Exercise details: If a line in the entries contains the string "settle", include that line in your answer.

Segment Start: Record set

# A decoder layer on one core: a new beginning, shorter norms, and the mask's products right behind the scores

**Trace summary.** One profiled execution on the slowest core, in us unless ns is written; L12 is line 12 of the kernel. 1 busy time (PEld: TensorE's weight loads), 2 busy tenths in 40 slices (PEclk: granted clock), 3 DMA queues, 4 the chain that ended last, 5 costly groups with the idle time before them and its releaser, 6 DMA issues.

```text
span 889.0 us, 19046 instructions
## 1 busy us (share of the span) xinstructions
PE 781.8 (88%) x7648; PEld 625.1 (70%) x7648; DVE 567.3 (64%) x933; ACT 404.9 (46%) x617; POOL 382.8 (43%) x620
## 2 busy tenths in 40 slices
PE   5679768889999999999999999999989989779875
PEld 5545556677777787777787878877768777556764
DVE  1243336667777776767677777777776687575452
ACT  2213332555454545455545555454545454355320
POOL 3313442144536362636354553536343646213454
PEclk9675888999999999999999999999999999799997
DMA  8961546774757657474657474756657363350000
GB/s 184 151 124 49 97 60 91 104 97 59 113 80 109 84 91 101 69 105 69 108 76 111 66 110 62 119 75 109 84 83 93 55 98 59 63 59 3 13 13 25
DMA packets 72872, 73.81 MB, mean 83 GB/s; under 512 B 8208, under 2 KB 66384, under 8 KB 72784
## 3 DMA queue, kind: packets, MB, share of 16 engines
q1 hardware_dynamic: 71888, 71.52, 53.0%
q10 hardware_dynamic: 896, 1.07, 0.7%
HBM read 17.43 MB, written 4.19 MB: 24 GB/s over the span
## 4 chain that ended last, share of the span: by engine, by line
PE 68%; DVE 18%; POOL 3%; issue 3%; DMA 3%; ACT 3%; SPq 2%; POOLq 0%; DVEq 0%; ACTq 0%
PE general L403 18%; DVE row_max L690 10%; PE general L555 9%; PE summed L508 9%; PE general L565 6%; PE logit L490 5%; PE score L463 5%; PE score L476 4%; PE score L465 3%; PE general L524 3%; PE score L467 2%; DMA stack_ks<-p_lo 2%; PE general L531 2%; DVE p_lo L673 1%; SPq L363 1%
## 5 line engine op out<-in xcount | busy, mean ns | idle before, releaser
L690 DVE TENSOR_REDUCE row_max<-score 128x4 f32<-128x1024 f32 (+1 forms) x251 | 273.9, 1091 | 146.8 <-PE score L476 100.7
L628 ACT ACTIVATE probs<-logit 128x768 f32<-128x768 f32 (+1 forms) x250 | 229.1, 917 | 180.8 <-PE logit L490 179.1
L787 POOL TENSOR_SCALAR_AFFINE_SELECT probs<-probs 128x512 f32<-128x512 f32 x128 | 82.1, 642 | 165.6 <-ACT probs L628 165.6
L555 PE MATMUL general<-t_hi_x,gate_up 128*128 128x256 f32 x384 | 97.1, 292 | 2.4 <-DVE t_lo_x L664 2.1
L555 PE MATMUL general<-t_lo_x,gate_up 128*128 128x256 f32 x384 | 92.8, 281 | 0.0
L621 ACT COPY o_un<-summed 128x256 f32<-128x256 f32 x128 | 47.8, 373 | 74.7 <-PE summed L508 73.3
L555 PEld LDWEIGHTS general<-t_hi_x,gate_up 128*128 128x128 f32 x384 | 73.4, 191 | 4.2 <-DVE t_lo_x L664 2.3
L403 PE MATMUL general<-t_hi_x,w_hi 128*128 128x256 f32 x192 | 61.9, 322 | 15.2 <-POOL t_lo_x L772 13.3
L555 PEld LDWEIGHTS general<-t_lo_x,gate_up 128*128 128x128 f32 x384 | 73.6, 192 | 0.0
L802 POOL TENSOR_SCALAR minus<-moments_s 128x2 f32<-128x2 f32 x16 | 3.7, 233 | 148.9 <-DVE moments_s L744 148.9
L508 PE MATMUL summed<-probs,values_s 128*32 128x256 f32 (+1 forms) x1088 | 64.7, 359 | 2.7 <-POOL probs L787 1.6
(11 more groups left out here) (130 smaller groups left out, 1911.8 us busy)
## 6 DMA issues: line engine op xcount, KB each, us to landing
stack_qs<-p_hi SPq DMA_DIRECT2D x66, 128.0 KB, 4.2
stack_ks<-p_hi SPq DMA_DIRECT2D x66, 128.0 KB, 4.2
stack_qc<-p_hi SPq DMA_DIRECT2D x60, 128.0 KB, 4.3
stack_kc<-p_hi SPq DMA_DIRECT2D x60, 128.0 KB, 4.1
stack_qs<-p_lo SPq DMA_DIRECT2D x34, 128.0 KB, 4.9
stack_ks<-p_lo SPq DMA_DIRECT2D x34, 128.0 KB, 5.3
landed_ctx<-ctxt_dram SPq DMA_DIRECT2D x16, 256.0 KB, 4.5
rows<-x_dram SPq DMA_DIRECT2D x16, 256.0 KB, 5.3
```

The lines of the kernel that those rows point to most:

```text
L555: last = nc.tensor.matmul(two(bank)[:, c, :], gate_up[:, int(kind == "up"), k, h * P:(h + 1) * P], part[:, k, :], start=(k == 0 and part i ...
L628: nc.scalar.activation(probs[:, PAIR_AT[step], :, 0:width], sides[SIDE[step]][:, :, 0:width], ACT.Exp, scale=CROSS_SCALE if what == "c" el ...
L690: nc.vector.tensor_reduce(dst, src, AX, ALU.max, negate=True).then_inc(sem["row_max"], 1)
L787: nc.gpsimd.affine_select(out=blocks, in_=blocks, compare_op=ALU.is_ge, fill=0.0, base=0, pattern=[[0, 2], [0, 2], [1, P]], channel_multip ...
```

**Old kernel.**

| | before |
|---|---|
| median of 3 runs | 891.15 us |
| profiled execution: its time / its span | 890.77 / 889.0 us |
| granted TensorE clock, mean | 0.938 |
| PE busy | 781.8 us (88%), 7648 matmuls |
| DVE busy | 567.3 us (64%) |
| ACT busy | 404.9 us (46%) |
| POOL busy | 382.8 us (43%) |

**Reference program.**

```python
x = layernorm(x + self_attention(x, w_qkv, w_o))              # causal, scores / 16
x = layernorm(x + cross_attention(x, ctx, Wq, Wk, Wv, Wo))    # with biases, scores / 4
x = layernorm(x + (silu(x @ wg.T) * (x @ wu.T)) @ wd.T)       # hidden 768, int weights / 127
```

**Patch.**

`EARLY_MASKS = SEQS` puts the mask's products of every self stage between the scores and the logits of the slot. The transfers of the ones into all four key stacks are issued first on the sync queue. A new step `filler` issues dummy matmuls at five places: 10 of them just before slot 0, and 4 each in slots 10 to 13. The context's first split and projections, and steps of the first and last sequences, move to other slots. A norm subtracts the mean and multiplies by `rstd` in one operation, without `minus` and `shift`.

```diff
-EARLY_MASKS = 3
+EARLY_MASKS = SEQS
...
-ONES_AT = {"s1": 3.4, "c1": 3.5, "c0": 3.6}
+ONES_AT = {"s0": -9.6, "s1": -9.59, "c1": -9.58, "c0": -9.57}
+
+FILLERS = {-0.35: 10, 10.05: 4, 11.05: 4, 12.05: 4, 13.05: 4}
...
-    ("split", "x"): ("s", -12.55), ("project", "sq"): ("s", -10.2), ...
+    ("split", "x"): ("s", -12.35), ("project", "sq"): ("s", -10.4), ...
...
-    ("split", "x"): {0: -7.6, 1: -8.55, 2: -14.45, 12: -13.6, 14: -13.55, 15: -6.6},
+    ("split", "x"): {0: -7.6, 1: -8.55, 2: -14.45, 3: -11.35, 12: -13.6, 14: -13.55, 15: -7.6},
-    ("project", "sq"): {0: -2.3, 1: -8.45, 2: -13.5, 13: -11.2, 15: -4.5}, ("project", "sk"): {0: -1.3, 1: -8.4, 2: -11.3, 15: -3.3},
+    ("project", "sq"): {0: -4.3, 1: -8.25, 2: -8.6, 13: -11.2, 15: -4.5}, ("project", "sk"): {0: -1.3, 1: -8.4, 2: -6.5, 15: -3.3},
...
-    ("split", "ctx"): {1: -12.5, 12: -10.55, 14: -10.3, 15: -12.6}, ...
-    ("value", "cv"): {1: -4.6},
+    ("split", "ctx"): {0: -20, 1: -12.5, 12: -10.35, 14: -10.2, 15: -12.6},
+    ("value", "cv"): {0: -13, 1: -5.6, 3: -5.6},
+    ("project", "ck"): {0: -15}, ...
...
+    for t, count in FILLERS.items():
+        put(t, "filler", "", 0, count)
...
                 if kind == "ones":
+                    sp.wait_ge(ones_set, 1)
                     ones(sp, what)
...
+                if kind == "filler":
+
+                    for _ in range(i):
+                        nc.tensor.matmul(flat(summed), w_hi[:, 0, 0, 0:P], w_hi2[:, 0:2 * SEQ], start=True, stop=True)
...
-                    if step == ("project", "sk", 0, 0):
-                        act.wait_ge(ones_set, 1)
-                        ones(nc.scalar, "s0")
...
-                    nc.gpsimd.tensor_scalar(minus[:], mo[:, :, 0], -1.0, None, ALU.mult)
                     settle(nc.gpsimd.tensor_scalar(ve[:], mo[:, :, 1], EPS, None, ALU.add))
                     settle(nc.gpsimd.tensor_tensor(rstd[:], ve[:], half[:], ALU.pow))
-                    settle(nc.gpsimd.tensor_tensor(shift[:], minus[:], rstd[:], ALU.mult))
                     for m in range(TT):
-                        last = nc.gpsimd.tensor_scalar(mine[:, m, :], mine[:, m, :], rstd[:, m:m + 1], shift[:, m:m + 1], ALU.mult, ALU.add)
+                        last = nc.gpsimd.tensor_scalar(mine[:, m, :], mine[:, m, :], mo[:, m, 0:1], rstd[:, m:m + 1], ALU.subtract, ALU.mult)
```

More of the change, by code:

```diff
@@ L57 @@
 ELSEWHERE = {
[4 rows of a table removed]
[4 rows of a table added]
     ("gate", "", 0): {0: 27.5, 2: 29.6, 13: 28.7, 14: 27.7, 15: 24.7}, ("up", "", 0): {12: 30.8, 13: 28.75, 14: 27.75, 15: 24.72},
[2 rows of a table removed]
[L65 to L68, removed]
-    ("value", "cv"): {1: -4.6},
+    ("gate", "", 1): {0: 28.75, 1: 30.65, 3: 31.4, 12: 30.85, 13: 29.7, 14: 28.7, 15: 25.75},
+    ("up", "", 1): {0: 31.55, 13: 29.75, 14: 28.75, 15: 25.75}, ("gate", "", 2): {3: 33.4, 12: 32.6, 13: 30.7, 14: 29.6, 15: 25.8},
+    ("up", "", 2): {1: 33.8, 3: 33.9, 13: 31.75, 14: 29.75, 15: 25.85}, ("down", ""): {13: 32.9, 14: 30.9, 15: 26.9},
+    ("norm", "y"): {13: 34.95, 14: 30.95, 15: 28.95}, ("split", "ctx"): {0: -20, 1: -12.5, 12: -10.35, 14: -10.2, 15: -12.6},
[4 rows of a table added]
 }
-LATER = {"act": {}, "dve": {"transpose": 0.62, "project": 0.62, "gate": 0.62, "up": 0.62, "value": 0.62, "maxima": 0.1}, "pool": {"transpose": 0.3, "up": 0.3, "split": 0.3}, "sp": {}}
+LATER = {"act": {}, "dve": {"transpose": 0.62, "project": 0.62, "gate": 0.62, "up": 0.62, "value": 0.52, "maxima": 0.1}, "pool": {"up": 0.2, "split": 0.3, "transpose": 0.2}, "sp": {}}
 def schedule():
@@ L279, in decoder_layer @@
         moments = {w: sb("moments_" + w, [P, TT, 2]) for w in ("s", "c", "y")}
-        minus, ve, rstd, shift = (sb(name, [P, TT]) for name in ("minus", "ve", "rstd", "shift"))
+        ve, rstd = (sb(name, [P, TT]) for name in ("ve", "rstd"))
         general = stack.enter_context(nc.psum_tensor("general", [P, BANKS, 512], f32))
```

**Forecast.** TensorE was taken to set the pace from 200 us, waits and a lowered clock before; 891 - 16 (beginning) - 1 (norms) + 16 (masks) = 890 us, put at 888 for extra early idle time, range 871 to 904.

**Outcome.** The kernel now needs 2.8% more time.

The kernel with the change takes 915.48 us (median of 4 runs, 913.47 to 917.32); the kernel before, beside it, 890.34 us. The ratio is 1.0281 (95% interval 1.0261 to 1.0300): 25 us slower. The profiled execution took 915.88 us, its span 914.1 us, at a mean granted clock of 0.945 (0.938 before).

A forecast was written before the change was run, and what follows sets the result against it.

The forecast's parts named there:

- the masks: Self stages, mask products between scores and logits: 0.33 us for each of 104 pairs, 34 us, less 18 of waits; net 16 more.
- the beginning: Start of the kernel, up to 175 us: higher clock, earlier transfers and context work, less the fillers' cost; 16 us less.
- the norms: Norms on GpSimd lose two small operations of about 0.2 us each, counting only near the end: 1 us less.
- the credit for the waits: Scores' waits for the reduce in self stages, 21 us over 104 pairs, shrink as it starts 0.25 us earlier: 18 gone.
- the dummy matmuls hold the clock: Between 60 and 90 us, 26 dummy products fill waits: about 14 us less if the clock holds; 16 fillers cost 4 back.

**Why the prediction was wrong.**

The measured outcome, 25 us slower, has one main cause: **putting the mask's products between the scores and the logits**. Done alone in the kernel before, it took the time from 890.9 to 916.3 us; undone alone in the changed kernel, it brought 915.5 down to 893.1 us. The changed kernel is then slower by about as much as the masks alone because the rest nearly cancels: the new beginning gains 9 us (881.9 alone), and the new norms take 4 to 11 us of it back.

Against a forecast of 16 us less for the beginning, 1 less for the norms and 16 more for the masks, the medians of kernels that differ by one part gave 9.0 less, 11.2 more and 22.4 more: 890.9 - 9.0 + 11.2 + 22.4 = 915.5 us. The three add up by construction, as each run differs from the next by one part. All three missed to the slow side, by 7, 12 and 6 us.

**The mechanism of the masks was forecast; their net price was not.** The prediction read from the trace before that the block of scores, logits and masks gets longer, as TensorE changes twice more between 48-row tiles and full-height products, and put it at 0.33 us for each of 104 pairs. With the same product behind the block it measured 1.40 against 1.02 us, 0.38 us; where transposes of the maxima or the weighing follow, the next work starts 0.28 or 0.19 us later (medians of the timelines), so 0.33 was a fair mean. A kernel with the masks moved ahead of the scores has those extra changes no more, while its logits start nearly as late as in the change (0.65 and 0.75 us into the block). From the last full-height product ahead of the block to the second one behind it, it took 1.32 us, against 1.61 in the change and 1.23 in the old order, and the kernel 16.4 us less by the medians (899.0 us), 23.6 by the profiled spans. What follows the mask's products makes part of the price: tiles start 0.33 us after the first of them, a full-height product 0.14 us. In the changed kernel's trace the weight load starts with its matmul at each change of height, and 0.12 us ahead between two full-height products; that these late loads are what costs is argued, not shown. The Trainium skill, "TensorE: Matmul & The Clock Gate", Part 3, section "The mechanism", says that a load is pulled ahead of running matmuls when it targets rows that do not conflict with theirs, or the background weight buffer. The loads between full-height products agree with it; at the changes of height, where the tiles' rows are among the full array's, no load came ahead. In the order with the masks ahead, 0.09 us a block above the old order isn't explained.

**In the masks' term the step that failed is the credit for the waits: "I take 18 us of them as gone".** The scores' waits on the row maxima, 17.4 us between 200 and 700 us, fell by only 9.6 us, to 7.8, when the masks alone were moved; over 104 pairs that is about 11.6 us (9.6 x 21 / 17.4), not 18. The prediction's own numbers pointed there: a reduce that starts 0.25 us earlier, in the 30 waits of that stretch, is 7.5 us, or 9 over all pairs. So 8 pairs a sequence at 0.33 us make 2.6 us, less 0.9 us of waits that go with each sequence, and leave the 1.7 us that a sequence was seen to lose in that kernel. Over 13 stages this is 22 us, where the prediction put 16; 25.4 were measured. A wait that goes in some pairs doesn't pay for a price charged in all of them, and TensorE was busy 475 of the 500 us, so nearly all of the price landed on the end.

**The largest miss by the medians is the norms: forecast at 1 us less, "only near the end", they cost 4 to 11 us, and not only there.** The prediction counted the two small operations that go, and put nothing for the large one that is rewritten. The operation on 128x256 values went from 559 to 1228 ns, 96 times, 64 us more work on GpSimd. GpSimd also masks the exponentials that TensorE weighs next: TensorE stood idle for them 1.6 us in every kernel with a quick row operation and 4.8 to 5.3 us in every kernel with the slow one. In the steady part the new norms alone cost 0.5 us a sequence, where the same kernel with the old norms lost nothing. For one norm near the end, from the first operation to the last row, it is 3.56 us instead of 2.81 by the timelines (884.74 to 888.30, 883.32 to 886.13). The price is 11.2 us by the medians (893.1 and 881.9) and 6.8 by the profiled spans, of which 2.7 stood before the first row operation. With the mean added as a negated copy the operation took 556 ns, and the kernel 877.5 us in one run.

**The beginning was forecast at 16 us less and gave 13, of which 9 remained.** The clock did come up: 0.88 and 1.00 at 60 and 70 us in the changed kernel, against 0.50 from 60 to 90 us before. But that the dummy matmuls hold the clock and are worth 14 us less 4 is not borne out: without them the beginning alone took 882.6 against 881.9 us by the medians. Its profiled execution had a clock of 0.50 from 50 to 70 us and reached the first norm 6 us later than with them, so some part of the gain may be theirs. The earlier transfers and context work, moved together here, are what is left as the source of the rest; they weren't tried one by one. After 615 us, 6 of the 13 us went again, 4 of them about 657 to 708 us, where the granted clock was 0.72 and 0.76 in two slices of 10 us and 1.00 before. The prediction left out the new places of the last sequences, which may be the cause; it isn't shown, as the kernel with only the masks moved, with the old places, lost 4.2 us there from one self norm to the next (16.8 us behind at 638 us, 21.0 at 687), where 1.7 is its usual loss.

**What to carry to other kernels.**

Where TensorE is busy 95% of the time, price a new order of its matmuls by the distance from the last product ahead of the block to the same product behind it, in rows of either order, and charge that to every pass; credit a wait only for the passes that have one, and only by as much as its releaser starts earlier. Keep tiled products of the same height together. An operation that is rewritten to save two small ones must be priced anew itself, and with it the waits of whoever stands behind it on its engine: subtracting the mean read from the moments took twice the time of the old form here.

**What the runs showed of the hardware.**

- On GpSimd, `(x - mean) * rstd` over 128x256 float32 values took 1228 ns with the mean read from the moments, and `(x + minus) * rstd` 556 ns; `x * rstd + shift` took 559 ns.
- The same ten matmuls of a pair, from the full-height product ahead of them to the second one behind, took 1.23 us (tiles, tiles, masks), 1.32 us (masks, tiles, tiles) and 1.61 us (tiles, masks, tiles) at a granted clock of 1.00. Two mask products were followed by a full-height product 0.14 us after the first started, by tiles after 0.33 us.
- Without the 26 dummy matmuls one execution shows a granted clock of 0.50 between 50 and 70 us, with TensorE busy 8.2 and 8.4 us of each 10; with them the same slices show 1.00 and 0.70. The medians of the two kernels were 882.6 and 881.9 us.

Segment End: Record set

Response to the exercise:
                     settle(nc.gpsimd.tensor_scalar(ve[:], mo[:, :, 1], EPS, None, ALU.add))
                     settle(nc.gpsimd.tensor_tensor(rstd[:], ve[:], half[:], ALU.pow))
-                    settle(nc.gpsimd.tensor_tensor(shift[:], minus[:], rstd[:], ALU.mult))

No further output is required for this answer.